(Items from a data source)
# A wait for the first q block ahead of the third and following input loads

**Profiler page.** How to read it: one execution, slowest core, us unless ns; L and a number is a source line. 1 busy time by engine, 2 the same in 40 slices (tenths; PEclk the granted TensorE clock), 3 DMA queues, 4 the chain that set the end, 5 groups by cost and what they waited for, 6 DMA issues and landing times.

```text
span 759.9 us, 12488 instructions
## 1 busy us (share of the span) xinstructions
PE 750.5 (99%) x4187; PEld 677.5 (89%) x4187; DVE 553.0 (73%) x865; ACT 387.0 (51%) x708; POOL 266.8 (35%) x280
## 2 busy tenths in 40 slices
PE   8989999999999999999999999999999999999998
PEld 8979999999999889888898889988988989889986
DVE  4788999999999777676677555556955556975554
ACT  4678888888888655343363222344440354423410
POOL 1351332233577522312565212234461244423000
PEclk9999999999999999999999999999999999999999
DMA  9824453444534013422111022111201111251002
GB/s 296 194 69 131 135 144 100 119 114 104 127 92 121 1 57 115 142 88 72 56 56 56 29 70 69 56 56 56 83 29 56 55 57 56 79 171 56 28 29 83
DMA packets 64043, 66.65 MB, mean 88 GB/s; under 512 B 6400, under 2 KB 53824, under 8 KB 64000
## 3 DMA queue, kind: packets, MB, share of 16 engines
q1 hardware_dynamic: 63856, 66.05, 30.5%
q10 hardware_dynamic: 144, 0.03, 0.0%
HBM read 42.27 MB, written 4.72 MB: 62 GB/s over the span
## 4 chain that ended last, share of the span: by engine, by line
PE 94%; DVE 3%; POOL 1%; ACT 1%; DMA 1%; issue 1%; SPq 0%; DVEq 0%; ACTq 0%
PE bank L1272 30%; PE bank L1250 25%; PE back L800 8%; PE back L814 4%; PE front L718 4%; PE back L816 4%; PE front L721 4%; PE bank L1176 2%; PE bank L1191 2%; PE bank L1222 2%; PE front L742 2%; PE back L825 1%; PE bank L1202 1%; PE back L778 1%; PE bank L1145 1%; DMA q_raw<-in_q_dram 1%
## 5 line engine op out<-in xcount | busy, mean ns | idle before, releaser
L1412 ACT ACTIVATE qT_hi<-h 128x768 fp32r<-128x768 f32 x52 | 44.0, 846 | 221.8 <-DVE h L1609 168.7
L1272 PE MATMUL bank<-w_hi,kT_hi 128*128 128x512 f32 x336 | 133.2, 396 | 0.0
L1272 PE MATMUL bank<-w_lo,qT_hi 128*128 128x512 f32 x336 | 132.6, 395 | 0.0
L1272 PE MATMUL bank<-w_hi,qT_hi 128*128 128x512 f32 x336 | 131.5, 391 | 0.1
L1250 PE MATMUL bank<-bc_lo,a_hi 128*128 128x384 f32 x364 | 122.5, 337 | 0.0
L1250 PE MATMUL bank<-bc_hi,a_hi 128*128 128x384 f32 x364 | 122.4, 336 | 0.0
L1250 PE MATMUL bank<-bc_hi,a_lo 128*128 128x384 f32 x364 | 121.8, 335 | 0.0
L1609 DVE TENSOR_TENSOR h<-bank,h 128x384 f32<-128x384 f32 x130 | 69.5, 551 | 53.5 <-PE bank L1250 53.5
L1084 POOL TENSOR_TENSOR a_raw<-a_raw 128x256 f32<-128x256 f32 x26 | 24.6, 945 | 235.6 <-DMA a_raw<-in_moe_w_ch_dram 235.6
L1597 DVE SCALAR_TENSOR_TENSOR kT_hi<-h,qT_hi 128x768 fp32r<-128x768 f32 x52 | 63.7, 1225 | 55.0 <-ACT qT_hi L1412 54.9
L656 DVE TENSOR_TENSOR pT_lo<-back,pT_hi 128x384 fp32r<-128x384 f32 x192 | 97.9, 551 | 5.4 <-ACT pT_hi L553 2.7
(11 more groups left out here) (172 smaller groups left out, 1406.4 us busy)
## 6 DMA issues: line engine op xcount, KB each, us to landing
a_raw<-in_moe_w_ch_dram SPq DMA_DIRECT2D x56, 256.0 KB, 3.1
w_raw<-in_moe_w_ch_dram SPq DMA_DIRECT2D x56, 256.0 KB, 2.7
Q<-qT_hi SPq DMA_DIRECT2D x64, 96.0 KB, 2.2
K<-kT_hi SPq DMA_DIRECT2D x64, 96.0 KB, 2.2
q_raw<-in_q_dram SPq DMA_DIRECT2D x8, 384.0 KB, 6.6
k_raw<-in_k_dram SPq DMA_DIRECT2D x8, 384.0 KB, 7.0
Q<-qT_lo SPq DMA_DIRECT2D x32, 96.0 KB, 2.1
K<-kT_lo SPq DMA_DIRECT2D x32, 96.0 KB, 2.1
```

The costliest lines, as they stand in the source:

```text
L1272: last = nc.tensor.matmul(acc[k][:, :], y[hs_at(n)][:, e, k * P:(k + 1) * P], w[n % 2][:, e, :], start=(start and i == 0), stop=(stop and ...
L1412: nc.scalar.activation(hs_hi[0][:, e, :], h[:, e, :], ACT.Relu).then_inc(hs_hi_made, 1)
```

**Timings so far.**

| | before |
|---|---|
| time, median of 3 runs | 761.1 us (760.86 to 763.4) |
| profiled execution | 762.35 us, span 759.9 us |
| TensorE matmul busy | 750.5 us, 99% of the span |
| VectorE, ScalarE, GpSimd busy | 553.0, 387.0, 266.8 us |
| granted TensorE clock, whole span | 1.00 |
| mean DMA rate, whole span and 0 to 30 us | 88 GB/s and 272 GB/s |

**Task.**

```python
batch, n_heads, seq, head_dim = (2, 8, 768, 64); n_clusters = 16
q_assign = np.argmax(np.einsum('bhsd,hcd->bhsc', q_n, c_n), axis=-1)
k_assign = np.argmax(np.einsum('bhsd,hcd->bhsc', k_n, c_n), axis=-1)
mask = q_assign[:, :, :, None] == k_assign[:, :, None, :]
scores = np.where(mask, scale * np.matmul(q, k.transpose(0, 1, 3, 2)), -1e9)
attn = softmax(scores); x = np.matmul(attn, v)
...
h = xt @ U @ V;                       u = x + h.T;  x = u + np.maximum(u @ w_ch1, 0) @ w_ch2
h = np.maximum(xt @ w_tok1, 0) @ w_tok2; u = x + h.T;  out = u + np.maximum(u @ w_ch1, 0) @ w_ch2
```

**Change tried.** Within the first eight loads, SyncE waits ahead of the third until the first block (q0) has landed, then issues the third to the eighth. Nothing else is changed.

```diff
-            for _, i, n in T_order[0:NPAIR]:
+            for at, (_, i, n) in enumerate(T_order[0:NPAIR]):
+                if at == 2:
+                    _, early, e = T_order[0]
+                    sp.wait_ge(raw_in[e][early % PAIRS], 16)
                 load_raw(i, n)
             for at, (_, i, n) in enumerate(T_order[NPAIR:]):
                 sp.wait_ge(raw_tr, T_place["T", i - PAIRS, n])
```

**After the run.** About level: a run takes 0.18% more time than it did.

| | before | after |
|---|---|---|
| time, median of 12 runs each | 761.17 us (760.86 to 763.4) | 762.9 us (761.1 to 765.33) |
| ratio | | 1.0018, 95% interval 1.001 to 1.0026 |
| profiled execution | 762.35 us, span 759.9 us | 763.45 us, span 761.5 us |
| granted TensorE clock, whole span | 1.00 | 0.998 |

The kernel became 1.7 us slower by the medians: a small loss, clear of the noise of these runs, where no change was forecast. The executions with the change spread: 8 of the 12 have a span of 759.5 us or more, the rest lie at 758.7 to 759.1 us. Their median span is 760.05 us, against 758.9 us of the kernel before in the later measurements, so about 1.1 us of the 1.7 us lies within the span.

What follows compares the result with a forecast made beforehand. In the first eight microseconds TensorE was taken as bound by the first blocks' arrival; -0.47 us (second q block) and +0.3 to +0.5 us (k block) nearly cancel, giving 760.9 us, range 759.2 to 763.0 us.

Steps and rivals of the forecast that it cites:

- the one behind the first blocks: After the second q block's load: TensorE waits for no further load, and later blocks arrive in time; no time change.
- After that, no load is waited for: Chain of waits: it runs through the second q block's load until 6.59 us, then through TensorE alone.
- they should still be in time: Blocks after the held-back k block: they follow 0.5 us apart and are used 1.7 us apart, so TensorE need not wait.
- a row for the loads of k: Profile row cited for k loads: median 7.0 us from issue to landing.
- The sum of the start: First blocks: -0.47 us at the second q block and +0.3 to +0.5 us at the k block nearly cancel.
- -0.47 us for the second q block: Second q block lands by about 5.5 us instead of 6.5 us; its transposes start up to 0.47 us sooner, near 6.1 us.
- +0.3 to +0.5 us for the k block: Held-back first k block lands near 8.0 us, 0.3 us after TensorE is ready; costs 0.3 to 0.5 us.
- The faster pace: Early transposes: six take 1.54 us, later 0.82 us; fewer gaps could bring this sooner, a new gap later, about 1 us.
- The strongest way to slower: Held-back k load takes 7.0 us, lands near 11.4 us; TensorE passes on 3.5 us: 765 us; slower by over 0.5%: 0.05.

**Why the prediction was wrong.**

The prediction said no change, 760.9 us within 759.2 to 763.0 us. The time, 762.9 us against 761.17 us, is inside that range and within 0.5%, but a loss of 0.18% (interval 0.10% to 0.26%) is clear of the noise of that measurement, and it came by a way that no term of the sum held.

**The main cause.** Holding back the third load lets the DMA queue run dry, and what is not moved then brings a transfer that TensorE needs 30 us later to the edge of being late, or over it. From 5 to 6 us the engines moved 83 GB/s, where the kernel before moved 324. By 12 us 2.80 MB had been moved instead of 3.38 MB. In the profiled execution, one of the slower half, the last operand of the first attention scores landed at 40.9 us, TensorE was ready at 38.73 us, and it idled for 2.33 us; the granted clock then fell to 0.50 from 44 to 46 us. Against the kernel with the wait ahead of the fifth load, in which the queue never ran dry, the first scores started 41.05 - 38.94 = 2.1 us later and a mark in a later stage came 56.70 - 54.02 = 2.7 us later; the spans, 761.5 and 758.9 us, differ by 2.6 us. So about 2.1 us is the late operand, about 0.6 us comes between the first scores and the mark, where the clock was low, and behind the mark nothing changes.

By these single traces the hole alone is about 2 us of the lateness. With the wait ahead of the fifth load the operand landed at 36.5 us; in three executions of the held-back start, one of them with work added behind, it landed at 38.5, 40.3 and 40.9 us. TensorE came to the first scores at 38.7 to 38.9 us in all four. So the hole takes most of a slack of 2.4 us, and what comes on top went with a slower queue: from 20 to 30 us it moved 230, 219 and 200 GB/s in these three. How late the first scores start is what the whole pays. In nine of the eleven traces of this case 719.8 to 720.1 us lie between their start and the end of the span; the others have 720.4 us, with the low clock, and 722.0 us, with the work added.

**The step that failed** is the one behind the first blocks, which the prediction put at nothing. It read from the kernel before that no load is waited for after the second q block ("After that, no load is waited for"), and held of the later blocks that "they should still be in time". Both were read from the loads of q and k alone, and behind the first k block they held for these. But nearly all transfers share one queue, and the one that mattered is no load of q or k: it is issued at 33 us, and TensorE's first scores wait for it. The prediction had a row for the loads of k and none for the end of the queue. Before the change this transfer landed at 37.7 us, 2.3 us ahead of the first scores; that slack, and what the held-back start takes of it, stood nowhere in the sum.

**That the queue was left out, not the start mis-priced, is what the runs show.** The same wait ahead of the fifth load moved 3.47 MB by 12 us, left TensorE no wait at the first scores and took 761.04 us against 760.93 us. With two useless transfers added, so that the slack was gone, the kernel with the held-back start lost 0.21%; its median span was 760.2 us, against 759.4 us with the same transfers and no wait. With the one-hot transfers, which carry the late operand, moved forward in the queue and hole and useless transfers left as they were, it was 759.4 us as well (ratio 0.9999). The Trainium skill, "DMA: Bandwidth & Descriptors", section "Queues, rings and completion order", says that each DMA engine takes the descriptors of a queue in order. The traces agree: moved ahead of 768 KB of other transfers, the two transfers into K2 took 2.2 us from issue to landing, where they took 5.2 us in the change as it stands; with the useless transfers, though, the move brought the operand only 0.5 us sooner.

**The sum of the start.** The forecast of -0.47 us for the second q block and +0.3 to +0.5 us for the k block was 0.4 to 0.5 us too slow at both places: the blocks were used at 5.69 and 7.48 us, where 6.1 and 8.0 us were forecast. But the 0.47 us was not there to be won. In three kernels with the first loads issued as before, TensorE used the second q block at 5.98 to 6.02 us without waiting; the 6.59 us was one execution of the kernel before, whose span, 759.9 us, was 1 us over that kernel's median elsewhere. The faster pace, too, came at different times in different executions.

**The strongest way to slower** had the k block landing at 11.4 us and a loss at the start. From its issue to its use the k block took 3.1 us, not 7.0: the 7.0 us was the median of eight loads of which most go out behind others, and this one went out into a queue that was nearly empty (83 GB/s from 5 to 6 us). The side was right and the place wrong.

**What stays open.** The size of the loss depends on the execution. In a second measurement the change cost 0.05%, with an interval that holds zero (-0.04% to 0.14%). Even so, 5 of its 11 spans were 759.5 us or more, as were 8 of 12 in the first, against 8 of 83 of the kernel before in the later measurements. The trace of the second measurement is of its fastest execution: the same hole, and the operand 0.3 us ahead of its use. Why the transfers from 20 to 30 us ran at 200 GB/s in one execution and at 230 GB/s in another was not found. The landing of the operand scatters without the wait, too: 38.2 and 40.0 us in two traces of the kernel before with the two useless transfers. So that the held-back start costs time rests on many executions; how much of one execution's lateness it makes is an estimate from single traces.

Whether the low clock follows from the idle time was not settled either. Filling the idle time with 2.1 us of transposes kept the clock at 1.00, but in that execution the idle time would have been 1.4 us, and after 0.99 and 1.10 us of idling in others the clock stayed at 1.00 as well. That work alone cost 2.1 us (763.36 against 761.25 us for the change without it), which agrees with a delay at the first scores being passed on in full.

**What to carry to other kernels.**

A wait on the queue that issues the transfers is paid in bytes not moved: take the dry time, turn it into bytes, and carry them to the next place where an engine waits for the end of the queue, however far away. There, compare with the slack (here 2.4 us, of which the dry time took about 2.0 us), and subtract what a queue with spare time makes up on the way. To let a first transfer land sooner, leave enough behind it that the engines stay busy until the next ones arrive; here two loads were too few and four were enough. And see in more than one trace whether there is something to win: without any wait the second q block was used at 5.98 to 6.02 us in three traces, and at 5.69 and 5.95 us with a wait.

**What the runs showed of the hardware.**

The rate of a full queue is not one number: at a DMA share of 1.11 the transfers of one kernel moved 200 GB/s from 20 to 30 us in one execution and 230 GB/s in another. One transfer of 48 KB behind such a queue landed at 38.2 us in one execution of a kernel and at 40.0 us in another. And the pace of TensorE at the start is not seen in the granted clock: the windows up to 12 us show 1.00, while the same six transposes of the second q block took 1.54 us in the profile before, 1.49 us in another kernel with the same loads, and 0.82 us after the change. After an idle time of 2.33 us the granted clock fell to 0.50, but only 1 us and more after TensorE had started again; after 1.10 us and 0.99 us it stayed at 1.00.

§ What to produce
Nothing but a number should be given: the count of lines in the entries that contain the word "maximum".

§ Solved exercise
2